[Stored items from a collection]
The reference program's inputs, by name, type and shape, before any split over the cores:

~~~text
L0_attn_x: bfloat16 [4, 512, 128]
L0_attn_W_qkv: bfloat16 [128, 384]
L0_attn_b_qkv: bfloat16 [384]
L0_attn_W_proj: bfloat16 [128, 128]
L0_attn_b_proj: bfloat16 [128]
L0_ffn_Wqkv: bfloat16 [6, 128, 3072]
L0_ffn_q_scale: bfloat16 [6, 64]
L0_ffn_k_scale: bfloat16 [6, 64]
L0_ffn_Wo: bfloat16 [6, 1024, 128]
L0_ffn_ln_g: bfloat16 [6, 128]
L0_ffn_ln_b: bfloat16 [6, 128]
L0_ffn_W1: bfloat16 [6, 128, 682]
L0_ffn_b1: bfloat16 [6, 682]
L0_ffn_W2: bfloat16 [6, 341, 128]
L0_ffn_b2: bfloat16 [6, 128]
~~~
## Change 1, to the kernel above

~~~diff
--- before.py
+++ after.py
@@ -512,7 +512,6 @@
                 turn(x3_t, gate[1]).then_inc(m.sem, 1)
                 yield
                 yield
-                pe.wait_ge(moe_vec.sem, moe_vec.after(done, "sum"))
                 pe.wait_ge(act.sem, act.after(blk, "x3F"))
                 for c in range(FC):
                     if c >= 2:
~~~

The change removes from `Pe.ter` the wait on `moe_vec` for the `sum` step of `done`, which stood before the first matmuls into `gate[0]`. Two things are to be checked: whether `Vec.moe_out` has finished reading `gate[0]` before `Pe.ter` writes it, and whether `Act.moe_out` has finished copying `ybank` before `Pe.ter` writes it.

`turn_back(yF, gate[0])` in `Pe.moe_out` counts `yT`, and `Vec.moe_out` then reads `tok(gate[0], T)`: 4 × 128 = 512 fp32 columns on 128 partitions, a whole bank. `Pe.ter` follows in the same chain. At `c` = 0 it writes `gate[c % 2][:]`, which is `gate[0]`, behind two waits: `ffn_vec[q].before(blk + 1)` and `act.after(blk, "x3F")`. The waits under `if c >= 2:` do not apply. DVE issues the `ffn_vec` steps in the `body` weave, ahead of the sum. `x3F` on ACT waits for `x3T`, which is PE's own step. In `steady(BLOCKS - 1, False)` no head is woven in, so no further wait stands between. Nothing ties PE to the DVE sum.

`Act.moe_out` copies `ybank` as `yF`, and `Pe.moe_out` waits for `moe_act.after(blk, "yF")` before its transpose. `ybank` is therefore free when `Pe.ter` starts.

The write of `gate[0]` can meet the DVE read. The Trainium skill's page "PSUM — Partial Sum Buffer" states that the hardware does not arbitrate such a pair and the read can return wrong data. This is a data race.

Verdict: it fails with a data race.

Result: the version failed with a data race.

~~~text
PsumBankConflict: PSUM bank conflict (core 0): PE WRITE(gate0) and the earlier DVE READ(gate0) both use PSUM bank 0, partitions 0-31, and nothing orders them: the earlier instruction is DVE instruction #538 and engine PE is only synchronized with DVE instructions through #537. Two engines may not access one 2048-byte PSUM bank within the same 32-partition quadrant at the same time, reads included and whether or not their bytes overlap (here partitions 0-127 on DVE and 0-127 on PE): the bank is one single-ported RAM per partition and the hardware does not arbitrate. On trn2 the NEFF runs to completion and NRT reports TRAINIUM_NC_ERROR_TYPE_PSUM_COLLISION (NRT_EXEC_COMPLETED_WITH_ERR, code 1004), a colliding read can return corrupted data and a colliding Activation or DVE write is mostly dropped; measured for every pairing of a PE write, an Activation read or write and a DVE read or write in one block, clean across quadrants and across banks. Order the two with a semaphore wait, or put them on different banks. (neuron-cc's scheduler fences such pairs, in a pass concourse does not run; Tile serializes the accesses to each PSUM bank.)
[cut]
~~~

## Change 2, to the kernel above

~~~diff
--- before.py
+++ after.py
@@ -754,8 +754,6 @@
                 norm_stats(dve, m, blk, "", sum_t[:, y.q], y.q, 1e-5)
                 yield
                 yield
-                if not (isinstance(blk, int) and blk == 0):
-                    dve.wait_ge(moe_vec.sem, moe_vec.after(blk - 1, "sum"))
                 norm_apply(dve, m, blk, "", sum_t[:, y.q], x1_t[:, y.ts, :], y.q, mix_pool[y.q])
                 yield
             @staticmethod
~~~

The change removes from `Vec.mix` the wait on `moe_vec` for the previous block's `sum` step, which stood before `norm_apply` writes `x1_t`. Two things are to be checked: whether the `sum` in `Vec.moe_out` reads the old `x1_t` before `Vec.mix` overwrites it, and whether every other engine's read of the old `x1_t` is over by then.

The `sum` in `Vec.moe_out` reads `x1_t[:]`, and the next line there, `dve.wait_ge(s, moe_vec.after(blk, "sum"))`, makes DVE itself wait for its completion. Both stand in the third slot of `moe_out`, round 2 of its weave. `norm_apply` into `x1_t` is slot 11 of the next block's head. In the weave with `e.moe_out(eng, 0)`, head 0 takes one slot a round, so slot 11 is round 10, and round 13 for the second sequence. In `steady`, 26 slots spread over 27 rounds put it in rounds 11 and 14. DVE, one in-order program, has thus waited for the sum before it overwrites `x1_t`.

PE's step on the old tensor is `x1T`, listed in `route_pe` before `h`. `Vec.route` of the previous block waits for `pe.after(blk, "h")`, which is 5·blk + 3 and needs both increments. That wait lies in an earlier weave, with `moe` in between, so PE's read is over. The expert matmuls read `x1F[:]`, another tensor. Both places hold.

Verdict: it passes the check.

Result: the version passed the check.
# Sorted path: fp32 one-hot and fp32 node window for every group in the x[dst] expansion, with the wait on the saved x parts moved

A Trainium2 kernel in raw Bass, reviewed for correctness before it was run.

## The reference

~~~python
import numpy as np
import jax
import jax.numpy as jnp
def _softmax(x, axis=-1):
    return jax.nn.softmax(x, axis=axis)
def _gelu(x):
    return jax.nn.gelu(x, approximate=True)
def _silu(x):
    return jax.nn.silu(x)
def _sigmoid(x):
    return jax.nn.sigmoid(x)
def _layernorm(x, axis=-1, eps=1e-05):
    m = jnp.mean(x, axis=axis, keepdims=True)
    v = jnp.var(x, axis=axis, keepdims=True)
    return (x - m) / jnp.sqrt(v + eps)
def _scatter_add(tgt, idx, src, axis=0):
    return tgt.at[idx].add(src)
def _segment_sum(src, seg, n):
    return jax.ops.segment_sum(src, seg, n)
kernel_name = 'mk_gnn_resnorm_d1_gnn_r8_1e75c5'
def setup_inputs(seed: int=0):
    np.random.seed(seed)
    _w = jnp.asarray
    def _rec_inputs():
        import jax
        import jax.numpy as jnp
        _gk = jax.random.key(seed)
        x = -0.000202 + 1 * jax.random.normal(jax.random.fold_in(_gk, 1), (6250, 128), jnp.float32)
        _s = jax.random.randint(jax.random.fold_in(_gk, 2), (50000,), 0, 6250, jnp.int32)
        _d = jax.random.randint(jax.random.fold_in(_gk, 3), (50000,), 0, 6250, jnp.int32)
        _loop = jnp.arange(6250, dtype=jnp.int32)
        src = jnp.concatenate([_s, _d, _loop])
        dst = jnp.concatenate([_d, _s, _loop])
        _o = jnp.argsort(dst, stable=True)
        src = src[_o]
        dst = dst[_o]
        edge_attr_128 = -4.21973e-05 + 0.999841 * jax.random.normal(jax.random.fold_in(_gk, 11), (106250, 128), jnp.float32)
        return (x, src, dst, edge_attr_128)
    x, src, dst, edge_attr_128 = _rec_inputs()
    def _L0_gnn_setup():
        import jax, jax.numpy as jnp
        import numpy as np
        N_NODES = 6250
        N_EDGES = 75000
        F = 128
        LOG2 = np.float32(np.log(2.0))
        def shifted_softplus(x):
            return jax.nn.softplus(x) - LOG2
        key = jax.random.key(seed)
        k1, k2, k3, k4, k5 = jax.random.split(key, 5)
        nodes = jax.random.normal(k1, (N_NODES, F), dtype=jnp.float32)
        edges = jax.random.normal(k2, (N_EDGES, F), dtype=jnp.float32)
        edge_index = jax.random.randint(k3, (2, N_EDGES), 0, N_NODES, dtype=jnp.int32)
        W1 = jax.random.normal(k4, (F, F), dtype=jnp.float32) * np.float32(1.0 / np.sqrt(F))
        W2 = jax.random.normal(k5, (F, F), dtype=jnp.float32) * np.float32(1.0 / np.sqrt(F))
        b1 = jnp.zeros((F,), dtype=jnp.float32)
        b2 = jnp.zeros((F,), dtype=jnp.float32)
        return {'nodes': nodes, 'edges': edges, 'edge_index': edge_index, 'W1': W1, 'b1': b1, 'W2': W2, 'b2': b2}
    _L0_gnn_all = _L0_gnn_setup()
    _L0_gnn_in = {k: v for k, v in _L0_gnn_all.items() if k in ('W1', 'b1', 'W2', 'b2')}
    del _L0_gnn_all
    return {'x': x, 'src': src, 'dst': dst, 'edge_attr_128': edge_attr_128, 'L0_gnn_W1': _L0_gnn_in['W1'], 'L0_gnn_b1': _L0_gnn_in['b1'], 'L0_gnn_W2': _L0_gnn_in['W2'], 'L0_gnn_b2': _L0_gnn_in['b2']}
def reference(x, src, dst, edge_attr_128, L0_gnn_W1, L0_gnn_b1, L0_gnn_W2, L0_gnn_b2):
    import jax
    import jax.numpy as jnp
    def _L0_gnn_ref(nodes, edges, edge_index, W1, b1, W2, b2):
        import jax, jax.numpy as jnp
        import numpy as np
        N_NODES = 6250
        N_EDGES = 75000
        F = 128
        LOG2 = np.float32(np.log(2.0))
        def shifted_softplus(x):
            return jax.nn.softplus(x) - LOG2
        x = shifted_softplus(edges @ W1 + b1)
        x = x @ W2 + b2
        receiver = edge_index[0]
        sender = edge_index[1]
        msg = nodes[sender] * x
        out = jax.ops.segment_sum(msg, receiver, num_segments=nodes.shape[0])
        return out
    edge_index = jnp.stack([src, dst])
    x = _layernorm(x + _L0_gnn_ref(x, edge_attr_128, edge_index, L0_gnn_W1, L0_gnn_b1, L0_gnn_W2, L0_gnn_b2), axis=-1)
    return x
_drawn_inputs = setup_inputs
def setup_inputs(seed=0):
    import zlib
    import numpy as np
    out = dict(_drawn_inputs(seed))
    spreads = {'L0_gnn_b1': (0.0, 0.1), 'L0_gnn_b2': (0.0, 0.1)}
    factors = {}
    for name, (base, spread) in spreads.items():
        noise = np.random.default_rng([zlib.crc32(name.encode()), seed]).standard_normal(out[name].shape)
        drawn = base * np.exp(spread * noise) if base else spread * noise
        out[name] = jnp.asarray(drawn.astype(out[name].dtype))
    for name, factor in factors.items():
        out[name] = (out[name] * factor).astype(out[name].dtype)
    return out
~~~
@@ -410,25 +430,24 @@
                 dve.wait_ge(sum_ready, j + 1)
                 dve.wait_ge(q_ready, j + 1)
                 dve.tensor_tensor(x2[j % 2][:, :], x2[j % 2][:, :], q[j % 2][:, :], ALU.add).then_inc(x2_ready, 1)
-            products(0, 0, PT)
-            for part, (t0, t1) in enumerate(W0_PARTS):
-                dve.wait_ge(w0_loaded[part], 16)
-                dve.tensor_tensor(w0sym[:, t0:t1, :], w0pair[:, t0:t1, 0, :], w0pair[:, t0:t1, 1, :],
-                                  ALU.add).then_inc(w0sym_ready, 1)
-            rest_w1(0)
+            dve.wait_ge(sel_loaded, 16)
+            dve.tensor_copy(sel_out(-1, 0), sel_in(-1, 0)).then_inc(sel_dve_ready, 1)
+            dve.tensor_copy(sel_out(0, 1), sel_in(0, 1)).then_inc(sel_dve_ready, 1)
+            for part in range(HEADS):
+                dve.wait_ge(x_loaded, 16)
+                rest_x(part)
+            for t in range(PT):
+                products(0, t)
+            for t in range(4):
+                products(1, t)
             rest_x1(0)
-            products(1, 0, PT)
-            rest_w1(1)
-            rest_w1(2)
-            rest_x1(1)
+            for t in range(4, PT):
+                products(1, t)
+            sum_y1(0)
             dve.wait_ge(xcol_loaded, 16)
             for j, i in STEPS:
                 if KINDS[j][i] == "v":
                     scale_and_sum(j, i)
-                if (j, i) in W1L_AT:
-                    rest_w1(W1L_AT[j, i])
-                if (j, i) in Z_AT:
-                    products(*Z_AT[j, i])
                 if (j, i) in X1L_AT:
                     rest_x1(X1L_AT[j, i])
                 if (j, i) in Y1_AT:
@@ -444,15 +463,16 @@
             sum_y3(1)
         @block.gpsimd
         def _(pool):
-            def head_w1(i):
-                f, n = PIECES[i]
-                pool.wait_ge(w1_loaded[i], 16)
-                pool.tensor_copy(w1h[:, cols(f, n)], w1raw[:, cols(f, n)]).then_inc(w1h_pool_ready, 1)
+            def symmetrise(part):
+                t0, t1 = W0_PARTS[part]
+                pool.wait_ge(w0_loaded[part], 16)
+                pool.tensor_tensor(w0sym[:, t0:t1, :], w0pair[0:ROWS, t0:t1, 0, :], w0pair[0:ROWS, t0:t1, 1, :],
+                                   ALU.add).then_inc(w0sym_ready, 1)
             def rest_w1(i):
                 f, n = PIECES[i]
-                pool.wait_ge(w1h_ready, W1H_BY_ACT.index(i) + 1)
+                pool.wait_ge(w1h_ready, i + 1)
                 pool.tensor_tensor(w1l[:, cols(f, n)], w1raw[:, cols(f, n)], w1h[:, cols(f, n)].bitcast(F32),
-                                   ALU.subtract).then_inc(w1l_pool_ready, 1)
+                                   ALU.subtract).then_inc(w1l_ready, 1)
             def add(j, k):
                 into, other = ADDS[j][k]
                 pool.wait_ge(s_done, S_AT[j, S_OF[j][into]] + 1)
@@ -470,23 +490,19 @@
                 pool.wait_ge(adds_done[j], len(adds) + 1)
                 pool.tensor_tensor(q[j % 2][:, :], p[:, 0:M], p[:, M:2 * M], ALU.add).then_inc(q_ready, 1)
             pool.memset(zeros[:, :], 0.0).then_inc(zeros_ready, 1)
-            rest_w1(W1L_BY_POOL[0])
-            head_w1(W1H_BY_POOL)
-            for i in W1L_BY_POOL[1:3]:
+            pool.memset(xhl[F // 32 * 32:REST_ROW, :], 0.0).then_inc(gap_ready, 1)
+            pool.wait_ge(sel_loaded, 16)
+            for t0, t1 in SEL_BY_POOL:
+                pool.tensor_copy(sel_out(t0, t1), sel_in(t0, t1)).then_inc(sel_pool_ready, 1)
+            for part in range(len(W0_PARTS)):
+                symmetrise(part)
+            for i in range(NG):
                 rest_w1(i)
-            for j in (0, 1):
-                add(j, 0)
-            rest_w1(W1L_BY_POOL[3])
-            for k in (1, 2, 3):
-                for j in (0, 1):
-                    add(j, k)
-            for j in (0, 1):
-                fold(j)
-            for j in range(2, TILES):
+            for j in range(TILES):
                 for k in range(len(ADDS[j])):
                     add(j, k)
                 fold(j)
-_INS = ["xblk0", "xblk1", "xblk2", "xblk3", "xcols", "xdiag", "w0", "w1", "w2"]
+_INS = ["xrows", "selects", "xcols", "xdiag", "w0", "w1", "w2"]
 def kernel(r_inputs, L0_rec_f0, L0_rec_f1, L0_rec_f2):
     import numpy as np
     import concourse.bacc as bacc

### Problem requirements
Within the data above, how many lines include the word "concatenate"? Respond with the number only.

### Answer for the task
2